## Concavity of the squared sum of square roots

The $p$-norm of a vector $x\in \mathbb{R}^n$ is defined to be:

$\displaystyle{\Vert x \Vert_p = \left(\sum_{i=1}^n |x_i|^p\right)^{1/p}}.$

If $p \ge 1$, then the $p$-norm is convex. When $0, this function is not convex and actually concave when all the entries of $x$ are non-negative. On a recent exam for the course Convex Optimization, we were asked to prove this when $p = 1/2$. In this special case, the mathematics simplifies nicely.

When $p = 1/2$, the $p$-norm can be described as the squared sum of square roots. Specifically,

$\displaystyle{\Vert x \Vert_{1/2} = \left(\sum_{i=1}^n \sqrt{|x_i|} \right)^2}.$

Note that we can expand the square and rewrite the function as follows

$\displaystyle{\Vert x \Vert_{1/2} = \sum_{i=1}^n\sum_{k=1}^n\sqrt{\left|x_i\right|} \sqrt{|x_k|} =\sum_{i=1}^n\sum_{k=1}^n \sqrt{|x_ix_k|}}.$

If we restrict to $x \in \mathbb{R}^n$ with $x_i \ge 0$ for all $i$, then this function simplifies to

$\displaystyle{\Vert x \Vert_{1/2} =\sum_{i=1}^n\sum_{k=1}^n \sqrt{x_ix_k}},$

which is a sum of geometric means. The geometric mean function $(u,v) \mapsto \sqrt{uv}$ is concave when $u,v \ge 0$. This can be proved by calculating the Hessian of this function and verifying that it is negative semi-definite.

From this, we can conclude that each function $x \mapsto \sqrt{x_ix_k}$ is also concave.
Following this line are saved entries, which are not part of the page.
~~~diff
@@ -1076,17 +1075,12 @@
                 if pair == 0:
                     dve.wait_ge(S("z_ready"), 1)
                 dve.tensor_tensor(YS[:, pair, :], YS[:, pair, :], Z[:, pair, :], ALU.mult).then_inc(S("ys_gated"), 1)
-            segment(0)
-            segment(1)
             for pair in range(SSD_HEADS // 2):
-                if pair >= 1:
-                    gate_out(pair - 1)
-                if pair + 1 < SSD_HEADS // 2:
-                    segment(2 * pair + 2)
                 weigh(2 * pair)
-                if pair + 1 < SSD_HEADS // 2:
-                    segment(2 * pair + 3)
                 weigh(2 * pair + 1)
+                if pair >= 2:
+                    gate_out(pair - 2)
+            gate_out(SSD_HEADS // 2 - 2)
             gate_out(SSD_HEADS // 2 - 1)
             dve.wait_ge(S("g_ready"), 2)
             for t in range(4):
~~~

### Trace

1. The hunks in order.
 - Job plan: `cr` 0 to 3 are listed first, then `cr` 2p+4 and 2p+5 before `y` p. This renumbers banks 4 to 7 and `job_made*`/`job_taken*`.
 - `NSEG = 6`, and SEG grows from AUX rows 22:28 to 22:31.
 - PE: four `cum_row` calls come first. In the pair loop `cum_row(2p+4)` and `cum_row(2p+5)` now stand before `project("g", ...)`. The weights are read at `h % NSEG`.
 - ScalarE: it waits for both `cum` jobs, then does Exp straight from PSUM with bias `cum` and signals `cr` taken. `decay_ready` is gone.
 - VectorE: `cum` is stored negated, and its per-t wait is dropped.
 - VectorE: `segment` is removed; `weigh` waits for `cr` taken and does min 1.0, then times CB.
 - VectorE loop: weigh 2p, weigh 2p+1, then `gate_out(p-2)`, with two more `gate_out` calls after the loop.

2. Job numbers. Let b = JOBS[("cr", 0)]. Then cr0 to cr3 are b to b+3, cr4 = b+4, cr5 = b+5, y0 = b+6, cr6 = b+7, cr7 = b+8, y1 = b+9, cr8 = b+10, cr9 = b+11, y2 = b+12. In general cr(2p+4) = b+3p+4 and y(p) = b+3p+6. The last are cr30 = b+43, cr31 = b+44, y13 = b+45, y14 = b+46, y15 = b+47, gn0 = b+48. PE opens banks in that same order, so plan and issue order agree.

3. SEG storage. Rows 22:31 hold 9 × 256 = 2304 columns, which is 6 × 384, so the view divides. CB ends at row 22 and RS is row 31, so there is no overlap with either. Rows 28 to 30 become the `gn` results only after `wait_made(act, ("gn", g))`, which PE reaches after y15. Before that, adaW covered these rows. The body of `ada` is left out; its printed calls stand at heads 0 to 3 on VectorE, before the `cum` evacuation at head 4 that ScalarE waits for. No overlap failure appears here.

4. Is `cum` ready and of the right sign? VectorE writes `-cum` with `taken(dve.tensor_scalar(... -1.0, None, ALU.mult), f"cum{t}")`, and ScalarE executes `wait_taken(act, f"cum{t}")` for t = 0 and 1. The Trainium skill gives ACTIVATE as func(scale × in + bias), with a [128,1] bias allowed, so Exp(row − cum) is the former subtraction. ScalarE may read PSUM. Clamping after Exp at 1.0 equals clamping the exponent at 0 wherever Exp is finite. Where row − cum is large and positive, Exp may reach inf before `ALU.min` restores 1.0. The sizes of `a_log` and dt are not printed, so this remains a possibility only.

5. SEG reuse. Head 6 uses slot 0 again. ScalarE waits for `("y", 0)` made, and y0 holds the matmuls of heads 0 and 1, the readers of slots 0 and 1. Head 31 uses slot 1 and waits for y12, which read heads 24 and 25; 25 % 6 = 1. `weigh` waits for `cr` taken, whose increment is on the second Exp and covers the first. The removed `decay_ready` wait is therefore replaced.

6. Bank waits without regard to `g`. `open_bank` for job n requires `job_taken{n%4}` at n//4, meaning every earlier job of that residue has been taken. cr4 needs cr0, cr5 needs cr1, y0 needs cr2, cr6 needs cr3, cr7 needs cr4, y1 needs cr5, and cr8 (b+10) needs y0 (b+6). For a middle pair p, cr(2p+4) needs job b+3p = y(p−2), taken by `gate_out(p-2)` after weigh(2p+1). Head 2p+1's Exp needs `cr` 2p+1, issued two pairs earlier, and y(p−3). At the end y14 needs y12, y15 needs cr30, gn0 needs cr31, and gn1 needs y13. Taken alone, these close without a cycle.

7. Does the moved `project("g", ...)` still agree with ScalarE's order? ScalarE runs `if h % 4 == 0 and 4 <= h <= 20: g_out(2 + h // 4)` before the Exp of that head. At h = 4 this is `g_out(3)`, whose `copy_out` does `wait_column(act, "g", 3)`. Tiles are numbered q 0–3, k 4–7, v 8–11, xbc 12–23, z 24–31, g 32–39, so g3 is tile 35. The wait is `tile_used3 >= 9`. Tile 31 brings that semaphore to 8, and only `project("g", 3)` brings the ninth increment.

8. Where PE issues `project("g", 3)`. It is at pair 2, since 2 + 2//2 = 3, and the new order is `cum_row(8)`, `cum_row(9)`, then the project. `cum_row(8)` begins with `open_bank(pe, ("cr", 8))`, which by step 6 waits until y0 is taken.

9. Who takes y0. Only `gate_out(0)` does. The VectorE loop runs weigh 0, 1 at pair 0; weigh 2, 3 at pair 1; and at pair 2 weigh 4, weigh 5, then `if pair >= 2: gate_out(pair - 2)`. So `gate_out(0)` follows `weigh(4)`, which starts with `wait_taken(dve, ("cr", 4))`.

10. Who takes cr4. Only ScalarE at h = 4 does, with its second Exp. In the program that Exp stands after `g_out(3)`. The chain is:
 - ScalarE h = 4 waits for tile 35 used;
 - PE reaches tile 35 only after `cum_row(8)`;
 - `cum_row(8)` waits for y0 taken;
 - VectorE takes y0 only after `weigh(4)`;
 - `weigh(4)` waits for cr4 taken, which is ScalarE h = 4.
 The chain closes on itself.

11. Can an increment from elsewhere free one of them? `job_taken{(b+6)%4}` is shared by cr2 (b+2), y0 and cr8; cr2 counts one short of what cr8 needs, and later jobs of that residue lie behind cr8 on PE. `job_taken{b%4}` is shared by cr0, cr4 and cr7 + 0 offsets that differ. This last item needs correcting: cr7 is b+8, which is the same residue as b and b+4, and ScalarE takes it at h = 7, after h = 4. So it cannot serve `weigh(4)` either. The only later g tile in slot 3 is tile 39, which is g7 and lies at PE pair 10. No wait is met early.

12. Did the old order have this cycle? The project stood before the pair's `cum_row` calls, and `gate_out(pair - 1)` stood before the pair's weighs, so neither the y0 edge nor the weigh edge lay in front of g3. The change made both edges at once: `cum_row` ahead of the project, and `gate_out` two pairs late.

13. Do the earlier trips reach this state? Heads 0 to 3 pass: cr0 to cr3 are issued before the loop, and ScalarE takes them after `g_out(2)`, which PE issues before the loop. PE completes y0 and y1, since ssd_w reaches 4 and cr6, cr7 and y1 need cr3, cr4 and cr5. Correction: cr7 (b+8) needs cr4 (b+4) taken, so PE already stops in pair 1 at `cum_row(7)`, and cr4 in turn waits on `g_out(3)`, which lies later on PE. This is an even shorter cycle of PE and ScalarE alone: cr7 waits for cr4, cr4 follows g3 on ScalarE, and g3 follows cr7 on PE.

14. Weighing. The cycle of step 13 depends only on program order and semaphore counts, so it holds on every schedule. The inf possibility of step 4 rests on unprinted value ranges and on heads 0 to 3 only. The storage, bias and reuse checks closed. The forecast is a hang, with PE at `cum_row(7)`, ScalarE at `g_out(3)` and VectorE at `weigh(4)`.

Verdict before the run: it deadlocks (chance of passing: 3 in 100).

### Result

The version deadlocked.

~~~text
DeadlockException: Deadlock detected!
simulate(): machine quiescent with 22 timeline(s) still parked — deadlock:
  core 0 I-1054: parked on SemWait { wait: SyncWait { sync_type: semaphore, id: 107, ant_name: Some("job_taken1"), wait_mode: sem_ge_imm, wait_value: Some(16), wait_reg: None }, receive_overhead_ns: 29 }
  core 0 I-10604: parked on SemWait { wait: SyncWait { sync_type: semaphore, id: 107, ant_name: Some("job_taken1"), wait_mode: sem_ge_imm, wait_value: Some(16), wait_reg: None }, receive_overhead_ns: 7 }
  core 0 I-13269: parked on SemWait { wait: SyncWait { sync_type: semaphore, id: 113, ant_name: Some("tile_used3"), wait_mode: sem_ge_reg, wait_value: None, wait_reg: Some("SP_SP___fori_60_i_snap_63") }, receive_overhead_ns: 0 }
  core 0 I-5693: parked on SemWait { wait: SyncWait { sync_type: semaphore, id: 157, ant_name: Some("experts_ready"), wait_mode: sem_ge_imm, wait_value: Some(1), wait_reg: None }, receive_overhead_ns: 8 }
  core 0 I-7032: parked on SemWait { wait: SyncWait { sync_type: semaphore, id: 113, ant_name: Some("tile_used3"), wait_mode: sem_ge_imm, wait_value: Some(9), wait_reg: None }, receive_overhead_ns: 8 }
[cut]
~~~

This is because $x \mapsto \sqrt{x_ix_k}$ is a linear function followed by a concave function. Finally, any sum of concave functions is also concave and thus $\Vert x \Vert_{1/2}$ is concave.

### Hellinger distance

A similar argument can be used to show that Hellinger distance is a convex function. Hellinger distance, $d_H(\cdot,\cdot)$ is defined on pairs of probability distributions $p$ and $q$ on a common set $\{1,\ldots,n\}$. For such a pair,

$\displaystyle{d_H(p,q) = \sum_{i=1}^n \left(\sqrt{p_i}-\sqrt{q_i}\right)^2},$

which certainly doesn’t look convex. However, we can expand the square and use the fact that $p$ and $q$ are probability distributions. This shows us that Helligener distance can be written as

$\displaystyle{d_H(p,q) = \sum_{i=1}^n p_i - 2\sum_{i=1}^n \sqrt{p_iq_i}+\sum_{i=1}^n q_i = 2 - 2\sum_{i=1}^n\sqrt{p_iq_i}}.$

Again, each function $(p,q) \mapsto \sqrt{p_iq_i}$ is concave and so the negative sum of such functions is convex. Thus, $d_H(p,q)$ is convex.

### The course

As a final comment, I’d just like to say how much I am enjoying the class. Prof. Stephen Boyd is a great lecturer and we’ve seen a wide variety of applications in the class. I’ve recently been reading a bit of John D Cook’s blog and agree with all he says about the course here.